Сергей Сергеевич с минуту колебался, потом внятно сказал:
— В трех я уверен, как в себе… И они тоже хирурги.
Когда Тамара Савельевна вышла на улицу, в лицо ей мягко ударил вечерний алый свет из-за крыш низких, обреченных уже на слом домов на другой стороне шоссе. Закат был такой огромный, сияющий, переливчатый, что Тамара невольно остановилась в растерянности, пытаясь охватить взглядом всю эту роскошную пламенную панораму. Четко вырисовывались на алом черные, узловатые ветки тополей, уже окутанные тонким зеленоватым дымком готовой прорваться и буйно зашуметь листвы. И обещание какое-то было во всем этом, странное предчувствие возрождения, приближения чего-то, надежда и порыв в неизведанное.
Тамара прислонилась к бетонному столбу ограды, ладонью защитив от солнца глаза, и только тут заметила медленно уходящую через пустынное шоссе Ксению Гаранину.

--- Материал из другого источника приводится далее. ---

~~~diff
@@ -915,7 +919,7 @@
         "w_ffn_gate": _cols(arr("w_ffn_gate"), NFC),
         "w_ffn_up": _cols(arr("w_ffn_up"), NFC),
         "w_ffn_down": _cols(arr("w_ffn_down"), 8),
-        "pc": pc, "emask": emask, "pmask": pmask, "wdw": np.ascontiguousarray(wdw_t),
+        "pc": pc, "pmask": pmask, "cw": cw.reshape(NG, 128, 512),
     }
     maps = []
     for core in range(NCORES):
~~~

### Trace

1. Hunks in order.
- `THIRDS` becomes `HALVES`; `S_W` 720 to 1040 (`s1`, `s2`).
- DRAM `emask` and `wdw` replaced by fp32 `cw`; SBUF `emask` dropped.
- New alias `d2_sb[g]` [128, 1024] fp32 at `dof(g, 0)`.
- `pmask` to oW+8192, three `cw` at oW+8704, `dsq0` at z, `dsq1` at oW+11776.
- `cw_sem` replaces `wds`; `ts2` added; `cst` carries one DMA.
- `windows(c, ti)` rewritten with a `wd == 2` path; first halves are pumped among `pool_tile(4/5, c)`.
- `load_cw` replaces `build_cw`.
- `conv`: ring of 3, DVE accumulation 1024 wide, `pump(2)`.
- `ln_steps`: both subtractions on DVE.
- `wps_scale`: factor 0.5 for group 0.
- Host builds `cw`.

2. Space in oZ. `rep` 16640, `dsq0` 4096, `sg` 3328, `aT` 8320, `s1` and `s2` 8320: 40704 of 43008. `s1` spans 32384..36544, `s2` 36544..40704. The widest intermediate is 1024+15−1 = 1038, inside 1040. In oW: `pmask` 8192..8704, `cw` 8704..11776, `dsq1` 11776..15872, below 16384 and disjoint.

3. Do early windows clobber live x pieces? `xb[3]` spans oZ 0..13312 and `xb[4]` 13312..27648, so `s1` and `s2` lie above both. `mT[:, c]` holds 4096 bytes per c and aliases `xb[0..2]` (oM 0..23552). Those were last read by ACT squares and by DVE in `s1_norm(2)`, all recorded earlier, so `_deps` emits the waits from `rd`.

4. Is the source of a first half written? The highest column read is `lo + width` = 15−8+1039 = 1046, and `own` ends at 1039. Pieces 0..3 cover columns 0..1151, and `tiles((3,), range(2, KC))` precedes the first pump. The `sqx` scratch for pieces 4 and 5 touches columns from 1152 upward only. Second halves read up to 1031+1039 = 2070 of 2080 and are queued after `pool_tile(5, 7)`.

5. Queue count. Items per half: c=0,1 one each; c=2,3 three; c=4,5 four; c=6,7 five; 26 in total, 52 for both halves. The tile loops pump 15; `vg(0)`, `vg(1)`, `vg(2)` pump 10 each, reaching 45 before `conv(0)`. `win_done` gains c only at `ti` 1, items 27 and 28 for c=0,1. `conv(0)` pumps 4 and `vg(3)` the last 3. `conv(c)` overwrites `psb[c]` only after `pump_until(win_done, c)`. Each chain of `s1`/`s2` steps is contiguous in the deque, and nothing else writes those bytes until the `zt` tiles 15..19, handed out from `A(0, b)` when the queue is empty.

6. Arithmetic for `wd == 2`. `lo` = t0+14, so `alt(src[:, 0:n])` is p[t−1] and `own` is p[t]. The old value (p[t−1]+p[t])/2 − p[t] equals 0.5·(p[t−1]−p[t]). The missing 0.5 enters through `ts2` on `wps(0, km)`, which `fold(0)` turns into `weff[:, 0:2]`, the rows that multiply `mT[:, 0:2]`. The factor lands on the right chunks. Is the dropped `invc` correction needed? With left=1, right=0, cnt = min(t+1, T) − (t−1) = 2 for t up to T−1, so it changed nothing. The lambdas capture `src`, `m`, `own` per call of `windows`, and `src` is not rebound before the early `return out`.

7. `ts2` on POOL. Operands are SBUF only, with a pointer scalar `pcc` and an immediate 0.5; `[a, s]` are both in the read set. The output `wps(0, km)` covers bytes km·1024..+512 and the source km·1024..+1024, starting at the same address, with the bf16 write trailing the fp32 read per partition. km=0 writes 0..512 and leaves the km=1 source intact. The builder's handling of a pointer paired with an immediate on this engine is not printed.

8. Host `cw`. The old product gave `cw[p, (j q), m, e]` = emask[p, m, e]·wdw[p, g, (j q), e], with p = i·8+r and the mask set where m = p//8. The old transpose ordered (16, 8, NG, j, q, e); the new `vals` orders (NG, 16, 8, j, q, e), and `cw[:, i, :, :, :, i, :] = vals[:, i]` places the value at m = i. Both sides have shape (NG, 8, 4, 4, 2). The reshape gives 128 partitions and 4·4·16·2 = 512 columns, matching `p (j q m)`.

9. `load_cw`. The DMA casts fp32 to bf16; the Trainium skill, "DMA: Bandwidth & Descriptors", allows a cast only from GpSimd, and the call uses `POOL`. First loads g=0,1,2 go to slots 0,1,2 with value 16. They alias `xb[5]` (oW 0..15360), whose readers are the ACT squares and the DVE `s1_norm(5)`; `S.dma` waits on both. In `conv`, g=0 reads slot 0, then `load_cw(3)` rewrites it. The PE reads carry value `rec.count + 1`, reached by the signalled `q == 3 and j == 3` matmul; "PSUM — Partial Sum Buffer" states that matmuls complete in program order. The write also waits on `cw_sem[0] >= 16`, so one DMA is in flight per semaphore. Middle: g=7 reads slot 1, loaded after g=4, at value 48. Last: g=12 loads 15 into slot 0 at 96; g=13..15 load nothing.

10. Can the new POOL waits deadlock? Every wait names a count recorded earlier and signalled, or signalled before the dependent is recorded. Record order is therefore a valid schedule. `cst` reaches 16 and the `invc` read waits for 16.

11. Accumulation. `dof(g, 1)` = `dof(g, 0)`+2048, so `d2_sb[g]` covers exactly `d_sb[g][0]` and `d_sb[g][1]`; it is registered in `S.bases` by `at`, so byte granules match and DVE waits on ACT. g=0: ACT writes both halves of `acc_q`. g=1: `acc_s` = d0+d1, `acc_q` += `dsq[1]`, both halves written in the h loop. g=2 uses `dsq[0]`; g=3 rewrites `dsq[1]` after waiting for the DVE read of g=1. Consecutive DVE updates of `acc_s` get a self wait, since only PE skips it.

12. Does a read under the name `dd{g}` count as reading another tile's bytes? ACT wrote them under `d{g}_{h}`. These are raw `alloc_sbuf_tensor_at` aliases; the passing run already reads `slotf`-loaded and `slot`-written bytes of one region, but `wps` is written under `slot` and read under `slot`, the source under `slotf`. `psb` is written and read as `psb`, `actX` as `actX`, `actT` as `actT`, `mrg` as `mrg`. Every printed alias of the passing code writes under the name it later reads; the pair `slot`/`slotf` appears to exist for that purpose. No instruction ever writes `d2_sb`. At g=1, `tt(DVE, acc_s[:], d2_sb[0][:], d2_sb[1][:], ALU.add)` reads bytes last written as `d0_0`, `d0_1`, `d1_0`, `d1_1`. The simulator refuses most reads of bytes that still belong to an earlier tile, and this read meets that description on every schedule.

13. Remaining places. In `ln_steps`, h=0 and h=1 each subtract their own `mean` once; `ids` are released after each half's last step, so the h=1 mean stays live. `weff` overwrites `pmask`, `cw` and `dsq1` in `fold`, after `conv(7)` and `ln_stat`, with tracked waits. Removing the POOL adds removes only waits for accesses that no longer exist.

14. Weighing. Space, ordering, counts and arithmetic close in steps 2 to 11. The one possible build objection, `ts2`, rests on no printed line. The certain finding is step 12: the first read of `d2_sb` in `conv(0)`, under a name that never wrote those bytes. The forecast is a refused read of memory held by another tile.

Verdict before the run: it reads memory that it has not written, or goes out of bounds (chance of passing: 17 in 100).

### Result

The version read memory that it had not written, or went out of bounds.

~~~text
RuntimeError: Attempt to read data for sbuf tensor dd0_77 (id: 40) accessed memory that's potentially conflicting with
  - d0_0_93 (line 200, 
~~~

А навстречу ей спешил мужчина, широко расставив длинные руки, будто пытаясь поймать ее. Тамара не видела против солнца его лица, но по всему облику, по манере легко и щеголевато ставить ногу на всю ступню, по резким, но все же законченно изящным движениям она узнала Валерия Игашова. На левой руке у него висели на ремешках два гоночных шлема.
«Опять купил мотоцикл! — удивилась Тамара. — Как это Ксения ему позволила?.. Она ж говорила, что ненавидит эти тарахтелки».
А Ксения и сама не понимала, куда делась ее многолетняя, выстраданная предубежденность. Просто она заметила, что Валерию не хватает чего-то: он беспокойно озирается на прогулке, когда мимо с грохотом проскакивают красные, голубые и черные мотоциклы, бросается помогать, если у кого-нибудь заглохнет двигатель, раздражается, что в командировки по районам приходится ездить на электричке или выпрашивать райкомовский газик. «Все расстояния увеличились раз в двадцать, — иногда жаловался он. — И вообще пойми: человеку кроме персональной музы постоянно нужен оседланный Пегас…» И Ксения сдалась, сдалась без труда, без упреков: просто она поняла, что так надо, что так будет лучше; хотя тревога порой все же посещала ее, она и тут нашла выход: «Буду ездить с ним как можно больше и… И ничего с нами не случится».